Exercise prompt
Beginning with the line that mentions "act.wait_ge(measured2, n +", reproduce every line through the last line of the entries, exactly, and only those.

[Data excerpts]
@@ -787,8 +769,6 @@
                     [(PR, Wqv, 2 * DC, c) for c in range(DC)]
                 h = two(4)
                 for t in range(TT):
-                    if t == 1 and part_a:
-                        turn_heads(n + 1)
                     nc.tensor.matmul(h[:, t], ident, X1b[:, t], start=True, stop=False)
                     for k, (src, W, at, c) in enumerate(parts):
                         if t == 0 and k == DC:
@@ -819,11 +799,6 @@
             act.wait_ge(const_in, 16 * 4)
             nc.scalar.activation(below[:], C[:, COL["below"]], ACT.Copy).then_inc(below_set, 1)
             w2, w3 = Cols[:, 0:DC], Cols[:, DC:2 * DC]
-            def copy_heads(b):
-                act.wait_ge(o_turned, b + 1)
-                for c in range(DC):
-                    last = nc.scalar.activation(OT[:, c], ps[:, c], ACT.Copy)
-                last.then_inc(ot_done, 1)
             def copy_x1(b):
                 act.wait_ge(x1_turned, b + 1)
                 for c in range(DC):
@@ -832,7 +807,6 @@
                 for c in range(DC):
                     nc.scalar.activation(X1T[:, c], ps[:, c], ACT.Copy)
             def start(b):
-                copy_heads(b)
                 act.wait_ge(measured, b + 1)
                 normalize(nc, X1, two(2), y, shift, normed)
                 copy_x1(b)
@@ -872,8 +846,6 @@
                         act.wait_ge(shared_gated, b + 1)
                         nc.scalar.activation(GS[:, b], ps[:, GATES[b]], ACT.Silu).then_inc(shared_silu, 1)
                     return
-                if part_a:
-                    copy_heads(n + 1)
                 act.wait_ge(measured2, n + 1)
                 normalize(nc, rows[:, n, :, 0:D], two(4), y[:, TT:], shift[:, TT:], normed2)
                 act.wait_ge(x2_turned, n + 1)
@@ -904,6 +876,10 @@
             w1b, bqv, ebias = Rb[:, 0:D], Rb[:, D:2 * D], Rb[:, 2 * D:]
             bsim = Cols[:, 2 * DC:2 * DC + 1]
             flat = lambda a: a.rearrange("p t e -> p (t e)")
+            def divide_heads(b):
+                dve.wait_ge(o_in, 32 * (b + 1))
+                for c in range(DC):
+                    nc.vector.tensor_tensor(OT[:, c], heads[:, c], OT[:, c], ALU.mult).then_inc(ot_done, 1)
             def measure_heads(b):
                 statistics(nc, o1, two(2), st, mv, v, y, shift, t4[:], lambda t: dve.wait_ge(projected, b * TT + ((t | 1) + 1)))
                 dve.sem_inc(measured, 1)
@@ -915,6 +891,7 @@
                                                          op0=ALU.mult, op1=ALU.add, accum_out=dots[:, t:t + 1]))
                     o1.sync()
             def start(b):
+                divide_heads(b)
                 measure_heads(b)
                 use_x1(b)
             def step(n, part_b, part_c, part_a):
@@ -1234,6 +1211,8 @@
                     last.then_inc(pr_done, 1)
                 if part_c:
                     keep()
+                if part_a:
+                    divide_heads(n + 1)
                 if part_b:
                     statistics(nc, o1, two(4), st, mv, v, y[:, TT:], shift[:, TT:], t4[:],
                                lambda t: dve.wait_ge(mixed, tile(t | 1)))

Completed exercise
                 act.wait_ge(measured2, n + 1)
                 normalize(nc, rows[:, n, :, 0:D], two(4), y[:, TT:], shift[:, TT:], normed2)
                 act.wait_ge(x2_turned, n + 1)
@@ -904,6 +876,10 @@
             w1b, bqv, ebias = Rb[:, 0:D], Rb[:, D:2 * D], Rb[:, 2 * D:]
             bsim = Cols[:, 2 * DC:2 * DC + 1]
             flat = lambda a: a.rearrange("p t e -> p (t e)")
+            def divide_heads(b):
+                dve.wait_ge(o_in, 32 * (b + 1))
+                for c in range(DC):
+                    nc.vector.tensor_tensor(OT[:, c], heads[:, c], OT[:, c], ALU.mult).then_inc(ot_done, 1)
             def measure_heads(b):
                 statistics(nc, o1, two(2), st, mv, v, y, shift, t4[:], lambda t: dve.wait_ge(projected, b * TT + ((t | 1) + 1)))
                 dve.sem_inc(measured, 1)
@@ -915,6 +891,7 @@
                                                          op0=ALU.mult, op1=ALU.add, accum_out=dots[:, t:t + 1]))
                     o1.sync()
             def start(b):
+                divide_heads(b)
                 measure_heads(b)
                 use_x1(b)
             def step(n, part_b, part_c, part_a):
@@ -1234,6 +1211,8 @@
                     last.then_inc(pr_done, 1)
                 if part_c:
                     keep()
+                if part_a:
+                    divide_heads(n + 1)
                 if part_b:
                     statistics(nc, o1, two(4), st, mv, v, y[:, TT:], shift[:, TT:], t4[:],
                                lambda t: dve.wait_ge(mixed, tile(t | 1)))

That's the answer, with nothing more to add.